Frequently asked questions

How does RFPM compare to OpenAsset Shred.ai?

Shred.ai drafts from whatever lives in the OpenAsset DAM — staff bios, project notes, files, metadata. The quality of the draft tracks the quality and structure of the DAM. RFPM treats staff and project data as structured records first — certifications, role histories, project assignments — and generates resumes and project sheets directly from those records. The difference shows up most when the underlying content isn't already clean: AI drafting inherits the mess; structured generation forces it to be fixed.

Is RFPM a replacement for OpenAsset?

Not for OpenAsset's digital asset management function — RFPM is not a full DAM and does not replace one. For proposal content workflows, RFPM is an alternative architecture: instead of drafting on top of files and metadata in a DAM, it manages staff qualifications and projects as structured data and generates SF330 resumes, SOQ resumes, and project experience sheets from that source.

Can RFPM manage project photos like OpenAsset?

RFPM includes project media management for photos associated with project records and supports worker profile photos for resumes. It is not a full digital asset management platform. If your primary need is organizing thousands of project photos with metadata tagging, permissions, and brand portals, OpenAsset is the better tool for that specific job.

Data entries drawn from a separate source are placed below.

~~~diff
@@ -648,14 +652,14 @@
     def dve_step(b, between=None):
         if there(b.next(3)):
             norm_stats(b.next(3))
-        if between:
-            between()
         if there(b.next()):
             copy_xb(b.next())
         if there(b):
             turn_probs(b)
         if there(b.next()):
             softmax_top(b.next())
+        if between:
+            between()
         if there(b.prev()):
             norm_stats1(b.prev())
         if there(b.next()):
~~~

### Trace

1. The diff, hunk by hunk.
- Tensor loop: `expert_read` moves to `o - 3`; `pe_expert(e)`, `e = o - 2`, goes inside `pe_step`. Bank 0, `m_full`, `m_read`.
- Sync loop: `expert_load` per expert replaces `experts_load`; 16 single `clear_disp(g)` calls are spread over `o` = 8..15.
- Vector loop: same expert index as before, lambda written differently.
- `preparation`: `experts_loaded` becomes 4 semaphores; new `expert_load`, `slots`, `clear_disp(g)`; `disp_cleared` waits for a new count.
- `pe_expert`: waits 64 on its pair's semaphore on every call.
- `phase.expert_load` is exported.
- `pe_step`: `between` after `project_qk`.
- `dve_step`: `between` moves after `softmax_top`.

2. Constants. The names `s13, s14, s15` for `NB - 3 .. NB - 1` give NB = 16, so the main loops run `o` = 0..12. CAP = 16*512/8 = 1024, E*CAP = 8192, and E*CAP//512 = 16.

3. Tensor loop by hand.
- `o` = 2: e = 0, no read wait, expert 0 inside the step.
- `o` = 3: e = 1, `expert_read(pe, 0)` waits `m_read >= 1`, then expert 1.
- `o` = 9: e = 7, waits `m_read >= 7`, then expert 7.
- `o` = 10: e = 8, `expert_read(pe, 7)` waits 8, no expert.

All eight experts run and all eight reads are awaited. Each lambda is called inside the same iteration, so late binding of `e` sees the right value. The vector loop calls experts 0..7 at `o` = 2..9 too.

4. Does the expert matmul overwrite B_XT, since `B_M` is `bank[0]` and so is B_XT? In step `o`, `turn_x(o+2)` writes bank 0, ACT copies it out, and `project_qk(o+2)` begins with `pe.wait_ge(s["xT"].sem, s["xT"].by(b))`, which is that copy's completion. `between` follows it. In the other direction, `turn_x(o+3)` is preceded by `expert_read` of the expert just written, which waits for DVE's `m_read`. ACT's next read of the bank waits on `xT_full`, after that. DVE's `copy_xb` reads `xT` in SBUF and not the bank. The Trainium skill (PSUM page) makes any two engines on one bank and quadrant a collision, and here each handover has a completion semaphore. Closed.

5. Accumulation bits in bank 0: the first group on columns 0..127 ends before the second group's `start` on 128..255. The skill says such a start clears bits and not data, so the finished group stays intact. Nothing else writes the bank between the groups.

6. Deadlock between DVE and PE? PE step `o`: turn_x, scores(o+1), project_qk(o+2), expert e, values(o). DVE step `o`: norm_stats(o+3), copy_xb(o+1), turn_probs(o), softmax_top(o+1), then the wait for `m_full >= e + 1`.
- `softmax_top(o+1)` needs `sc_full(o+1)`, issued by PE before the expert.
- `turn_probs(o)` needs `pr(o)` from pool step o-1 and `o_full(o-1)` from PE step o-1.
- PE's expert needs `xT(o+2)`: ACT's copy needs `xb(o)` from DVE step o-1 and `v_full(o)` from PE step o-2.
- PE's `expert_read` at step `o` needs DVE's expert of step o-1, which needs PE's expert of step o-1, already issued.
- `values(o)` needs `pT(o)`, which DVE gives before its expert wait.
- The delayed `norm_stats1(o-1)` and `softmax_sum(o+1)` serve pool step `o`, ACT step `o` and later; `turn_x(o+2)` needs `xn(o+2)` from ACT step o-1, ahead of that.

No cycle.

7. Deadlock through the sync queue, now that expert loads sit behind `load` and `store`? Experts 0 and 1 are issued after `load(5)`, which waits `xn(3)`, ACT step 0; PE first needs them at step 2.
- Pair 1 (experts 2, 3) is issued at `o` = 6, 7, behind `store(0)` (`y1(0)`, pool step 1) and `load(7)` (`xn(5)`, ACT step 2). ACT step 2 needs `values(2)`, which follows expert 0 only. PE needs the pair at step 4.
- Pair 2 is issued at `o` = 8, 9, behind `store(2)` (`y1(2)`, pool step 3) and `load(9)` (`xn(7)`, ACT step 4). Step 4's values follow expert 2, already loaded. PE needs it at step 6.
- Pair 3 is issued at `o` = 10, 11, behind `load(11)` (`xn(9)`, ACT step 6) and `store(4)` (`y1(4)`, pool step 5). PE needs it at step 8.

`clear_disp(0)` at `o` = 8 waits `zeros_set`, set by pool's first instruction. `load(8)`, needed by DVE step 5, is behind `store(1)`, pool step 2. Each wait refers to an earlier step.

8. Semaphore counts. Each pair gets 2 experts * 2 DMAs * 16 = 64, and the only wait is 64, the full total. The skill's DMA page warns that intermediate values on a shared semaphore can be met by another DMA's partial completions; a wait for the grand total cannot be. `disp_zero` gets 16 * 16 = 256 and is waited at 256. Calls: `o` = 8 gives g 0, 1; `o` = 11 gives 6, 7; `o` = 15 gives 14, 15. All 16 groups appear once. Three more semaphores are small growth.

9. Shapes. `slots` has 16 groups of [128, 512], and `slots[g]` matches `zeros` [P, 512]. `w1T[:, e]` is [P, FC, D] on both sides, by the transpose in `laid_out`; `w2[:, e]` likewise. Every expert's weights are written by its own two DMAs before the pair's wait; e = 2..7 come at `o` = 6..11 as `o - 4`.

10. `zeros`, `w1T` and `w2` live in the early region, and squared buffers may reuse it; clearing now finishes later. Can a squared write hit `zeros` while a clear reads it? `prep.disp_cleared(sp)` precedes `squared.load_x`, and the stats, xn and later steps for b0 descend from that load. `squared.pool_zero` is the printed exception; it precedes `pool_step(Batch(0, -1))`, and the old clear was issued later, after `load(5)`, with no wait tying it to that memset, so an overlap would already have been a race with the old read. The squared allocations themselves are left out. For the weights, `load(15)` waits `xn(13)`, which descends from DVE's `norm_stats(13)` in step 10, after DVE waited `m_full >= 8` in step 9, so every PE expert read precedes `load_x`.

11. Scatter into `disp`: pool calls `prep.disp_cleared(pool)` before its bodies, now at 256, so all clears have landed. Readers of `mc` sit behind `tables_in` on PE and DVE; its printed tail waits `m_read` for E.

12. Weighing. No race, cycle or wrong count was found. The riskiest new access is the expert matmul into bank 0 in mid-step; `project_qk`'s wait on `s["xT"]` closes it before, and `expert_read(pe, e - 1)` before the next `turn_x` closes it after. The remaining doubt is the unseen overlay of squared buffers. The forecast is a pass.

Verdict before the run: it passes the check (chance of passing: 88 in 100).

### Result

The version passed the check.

Do I need both OpenAsset and RFPM?

Depends on the workflow. Firms with a large photo library that also need structured staff and project data for proposals run both — the tools solve different layers. Firms whose main pain is resume currency, project tagging, and content retrieval typically only need RFPM. Firms already on OpenAsset can use RFPM as the structured source of staff and project records that Shred.ai then drafts from.